The model found that the molecules that favored each type of condensate tended to have shared chemical features, and were more like each other than like molecules that favored other condensate types. It identified a number of features that seem to affect where molecules end up. For example, transcriptional condensates tended to attract small molecules containing electron-rich aromatic rings (a certain type of ring structure). Using these patterns, the model was very good at predicting in which of the simple condensates additional drugs would concentrate.

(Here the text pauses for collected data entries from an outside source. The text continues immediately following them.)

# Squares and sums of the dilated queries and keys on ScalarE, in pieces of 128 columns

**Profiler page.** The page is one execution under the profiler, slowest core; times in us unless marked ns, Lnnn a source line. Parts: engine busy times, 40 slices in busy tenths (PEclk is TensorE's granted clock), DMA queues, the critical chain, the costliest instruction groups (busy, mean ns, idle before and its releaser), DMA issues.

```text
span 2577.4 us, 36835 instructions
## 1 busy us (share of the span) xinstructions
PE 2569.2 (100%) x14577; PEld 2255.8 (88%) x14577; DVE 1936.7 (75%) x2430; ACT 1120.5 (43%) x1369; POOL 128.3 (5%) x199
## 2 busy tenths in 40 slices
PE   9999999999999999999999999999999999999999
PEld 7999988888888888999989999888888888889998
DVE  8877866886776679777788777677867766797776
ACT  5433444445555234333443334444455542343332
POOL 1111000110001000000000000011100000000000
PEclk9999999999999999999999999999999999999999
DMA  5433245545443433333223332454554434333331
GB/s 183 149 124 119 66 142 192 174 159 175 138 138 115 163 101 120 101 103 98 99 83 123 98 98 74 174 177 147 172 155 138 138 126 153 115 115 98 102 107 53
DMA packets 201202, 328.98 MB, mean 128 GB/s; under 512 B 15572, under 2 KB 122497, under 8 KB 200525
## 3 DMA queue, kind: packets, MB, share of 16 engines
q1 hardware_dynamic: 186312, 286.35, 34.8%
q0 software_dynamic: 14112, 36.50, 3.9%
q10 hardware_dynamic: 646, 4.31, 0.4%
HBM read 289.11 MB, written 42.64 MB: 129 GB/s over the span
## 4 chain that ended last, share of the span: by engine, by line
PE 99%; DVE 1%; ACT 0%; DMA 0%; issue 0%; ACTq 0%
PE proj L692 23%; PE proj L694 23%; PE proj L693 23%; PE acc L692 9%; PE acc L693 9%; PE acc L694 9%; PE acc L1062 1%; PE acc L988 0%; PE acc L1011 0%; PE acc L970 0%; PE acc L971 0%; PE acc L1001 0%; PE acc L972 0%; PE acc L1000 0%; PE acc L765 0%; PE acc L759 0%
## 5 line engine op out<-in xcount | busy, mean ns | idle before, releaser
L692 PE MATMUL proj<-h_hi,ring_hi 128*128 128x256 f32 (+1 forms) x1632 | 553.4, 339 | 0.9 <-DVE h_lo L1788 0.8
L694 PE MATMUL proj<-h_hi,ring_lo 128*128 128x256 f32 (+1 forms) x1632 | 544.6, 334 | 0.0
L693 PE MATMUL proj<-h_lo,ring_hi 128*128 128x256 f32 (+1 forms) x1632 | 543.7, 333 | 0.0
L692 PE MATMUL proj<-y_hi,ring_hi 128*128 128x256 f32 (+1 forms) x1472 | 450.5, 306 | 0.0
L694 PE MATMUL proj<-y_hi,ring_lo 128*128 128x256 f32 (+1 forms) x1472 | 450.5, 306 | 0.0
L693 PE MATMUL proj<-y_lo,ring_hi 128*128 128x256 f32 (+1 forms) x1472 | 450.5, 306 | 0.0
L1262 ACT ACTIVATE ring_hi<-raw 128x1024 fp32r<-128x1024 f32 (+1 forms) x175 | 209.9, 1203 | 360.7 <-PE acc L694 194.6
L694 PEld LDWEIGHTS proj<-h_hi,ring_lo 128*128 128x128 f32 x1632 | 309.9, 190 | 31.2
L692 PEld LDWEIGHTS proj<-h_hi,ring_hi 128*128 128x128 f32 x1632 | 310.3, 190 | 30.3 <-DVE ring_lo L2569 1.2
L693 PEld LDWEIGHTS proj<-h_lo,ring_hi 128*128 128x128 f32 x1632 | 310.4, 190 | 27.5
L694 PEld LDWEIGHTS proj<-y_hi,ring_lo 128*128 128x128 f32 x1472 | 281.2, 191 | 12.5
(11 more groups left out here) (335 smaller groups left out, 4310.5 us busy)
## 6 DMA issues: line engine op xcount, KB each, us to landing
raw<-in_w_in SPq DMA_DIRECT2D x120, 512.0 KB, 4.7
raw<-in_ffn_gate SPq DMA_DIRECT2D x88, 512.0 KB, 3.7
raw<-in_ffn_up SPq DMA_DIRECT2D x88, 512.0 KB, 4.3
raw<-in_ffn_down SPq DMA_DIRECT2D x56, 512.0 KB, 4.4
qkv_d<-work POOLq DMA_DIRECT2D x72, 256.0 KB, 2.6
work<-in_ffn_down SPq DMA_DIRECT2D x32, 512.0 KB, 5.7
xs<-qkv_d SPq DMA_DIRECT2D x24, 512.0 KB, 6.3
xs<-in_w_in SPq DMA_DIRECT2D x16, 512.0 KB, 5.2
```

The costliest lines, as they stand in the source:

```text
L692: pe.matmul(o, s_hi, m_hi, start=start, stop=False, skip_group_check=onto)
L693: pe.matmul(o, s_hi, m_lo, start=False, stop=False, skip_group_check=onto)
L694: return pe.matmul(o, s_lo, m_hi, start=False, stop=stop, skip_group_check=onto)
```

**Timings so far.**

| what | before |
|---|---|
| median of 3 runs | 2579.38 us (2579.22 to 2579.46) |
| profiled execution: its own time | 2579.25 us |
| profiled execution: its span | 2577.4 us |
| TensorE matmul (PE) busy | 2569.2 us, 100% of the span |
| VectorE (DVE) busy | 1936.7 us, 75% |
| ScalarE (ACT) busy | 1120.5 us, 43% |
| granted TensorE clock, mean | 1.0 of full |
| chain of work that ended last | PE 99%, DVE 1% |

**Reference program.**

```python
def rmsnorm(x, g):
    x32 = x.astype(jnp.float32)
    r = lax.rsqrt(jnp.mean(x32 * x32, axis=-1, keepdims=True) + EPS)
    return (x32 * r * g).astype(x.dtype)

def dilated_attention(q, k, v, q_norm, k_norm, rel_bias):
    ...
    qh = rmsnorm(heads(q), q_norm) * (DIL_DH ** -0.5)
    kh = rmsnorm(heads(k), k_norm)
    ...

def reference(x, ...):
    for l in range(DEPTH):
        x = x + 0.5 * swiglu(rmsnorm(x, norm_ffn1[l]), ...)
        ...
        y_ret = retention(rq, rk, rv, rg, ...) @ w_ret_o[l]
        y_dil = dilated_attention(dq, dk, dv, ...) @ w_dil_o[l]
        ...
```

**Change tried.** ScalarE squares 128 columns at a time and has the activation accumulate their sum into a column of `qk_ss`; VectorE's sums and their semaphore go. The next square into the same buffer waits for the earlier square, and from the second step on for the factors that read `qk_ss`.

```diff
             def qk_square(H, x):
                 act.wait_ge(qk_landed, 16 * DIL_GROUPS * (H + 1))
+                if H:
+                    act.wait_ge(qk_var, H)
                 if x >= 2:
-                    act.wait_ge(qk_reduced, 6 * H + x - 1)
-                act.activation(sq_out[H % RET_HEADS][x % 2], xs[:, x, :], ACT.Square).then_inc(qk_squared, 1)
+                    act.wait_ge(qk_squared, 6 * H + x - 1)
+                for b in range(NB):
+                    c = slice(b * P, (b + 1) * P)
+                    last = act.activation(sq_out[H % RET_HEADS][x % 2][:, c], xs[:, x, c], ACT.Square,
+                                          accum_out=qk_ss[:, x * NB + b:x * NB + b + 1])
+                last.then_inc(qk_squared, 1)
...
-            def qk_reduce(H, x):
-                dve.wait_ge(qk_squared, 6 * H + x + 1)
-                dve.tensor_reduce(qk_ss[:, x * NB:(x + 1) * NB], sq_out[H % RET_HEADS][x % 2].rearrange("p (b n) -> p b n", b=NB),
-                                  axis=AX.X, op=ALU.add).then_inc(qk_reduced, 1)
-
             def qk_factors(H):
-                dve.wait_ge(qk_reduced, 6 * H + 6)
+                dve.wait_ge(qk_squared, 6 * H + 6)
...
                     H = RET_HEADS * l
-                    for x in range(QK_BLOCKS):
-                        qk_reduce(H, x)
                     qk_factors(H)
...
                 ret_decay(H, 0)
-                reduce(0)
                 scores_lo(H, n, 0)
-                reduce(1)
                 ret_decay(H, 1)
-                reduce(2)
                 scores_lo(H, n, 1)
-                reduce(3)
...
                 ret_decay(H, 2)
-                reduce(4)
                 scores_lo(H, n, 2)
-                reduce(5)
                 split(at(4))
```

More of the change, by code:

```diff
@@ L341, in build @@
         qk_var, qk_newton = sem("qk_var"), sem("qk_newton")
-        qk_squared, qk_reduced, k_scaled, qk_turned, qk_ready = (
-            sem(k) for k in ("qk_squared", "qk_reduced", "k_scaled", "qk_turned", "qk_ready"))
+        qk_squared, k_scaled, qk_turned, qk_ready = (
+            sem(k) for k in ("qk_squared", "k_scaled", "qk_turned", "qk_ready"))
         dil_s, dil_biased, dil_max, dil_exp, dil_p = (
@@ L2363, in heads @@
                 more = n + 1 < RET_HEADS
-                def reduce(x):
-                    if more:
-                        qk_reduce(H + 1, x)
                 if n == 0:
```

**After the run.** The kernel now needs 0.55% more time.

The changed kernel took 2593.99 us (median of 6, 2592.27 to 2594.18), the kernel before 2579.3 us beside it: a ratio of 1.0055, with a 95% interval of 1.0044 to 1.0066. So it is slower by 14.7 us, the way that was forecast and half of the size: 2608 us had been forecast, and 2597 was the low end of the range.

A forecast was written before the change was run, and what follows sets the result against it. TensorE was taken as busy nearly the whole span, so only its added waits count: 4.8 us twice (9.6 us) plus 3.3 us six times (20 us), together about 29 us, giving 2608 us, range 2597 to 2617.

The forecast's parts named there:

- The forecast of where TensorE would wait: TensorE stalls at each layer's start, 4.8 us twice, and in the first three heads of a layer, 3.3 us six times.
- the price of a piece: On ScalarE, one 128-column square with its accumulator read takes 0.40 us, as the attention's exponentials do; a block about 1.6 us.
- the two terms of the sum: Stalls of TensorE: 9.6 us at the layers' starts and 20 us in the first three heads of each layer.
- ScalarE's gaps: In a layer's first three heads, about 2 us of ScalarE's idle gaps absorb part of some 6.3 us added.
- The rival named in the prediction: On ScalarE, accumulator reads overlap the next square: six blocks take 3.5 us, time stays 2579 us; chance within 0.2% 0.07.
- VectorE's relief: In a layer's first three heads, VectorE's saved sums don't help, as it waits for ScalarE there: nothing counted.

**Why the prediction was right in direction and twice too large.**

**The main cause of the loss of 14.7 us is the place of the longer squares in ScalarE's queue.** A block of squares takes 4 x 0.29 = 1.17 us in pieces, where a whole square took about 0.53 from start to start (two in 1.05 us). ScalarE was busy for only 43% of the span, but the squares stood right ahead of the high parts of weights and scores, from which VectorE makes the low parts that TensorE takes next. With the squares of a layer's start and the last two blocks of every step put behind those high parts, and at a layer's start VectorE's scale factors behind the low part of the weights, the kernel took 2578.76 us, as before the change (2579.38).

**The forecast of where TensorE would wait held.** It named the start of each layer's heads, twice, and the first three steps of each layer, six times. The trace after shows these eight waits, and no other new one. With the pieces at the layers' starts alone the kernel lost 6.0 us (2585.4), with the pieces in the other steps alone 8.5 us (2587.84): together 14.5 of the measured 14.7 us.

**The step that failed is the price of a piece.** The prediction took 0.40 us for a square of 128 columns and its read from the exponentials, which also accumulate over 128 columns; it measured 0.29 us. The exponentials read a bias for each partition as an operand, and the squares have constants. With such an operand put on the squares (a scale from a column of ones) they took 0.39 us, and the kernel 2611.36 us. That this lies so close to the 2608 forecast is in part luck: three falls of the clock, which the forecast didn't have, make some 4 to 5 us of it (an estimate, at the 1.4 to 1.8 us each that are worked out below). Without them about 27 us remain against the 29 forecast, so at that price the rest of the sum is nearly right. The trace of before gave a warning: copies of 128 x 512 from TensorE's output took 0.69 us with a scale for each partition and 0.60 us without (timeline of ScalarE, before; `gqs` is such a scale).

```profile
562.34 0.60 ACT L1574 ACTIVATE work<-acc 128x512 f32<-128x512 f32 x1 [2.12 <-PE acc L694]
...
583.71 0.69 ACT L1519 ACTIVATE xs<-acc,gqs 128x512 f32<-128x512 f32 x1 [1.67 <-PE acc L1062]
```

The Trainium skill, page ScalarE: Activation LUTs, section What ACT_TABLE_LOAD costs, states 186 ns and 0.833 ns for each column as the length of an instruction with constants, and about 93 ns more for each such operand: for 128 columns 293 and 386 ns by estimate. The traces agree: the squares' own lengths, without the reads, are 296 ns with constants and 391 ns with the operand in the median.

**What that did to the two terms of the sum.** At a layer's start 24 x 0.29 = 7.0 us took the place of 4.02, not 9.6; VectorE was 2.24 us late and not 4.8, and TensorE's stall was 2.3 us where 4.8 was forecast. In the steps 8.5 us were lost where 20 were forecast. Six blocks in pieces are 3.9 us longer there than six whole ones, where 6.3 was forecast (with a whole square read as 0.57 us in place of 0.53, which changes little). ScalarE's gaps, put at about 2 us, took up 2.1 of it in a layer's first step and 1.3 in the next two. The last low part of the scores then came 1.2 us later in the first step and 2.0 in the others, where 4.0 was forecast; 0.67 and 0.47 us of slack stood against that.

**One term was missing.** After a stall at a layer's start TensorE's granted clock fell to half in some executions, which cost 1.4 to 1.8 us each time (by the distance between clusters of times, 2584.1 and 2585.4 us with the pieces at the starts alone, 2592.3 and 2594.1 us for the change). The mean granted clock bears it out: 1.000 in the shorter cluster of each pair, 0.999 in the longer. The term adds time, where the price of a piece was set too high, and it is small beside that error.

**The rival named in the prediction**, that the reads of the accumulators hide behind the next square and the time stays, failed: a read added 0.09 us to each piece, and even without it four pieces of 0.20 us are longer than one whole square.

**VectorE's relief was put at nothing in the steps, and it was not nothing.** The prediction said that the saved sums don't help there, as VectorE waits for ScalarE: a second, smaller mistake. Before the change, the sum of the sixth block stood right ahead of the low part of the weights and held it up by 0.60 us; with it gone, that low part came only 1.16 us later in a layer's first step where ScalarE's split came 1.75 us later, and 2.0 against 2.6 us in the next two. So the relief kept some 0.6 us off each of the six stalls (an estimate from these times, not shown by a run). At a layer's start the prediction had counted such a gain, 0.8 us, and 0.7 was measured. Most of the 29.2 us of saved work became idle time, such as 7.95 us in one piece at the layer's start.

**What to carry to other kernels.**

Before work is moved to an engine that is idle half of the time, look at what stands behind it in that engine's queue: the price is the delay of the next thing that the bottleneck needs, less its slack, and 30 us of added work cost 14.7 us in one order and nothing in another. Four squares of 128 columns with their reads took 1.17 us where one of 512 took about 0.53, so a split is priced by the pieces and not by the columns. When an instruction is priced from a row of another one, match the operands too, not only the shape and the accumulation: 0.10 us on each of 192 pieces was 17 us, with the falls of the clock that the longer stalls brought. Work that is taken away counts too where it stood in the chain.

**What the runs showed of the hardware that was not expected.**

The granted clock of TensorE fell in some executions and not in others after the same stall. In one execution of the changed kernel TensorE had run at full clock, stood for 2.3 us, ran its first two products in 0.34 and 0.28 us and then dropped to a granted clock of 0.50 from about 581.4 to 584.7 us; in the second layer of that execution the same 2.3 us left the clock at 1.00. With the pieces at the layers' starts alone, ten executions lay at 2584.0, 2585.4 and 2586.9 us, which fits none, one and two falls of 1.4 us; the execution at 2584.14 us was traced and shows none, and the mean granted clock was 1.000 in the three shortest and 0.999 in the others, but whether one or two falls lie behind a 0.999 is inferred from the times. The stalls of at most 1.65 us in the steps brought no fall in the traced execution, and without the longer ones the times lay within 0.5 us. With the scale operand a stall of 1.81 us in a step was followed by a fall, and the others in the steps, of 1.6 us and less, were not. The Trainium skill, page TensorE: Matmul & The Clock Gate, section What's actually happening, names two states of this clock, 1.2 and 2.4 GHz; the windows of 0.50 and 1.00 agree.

Next, the researchers tested how well the model could predict where drugs would concentrate in live cells. It had moderate success. The lower accuracy reflects that the model was trained on simplified cases of single-protein condensates. In a cell, condensates contain hundreds of proteins, each of which may influence the local chemical environment, and condensates and other cellular compartments don’t exist in isolation: they compete to accumulate a drug.

The researchers are now working to understand the physical and chemical properties of these many proteins, so that they can improve their models. They also intend to narrow in on the specific mechanisms by which condensates create a favorable chemical environment for some molecules over others.

“In order for us to make use of condensate biochemistry, we would really like to have predictive power over where different molecules concentrate. While we’re still at the early stages, it’s exciting to envision a world where we have much finer control over where exactly drugs that we synthesize will go, such that they have maximum efficacy and minimal unwanted side-effects,” Mikhael says.

In the meantime, the researchers hope that this work demonstrates the importance of re-thinking how cells are organized, and considering where molecules concentrate based on their chemical features.

“The inside of the cell has evolved to be highly compartmentalized, and that means the small molecules inside the cell are not distributed homogeneously,” Overholt says. “It has been exciting to talk to experts from different fields and realize how many disciplines could potentially draw from our work on how molecules actually distribute in the cell.”

The researchers anticipate that their work will be very useful to drug developers, but they also expect it to prove relevant to a number of other processes that occur within cells. More and more critical cellular processes are being found to rely on condensates to organize when and where relevant molecules concentrate. The better that researchers understand the chemical coding that regulates this organization, the better they will understand how essential cellular processes take place—and what may be going awry with them in disease.

“Everything we’ve learned about condensates in this study suggests that condensates and other cellular organelles have a powerful effect on the distribution of small molecules,” Kilgore says. “I’m convinced at this point that condensate small molecule selectivity has fundamental implications for biology and drug discovery.”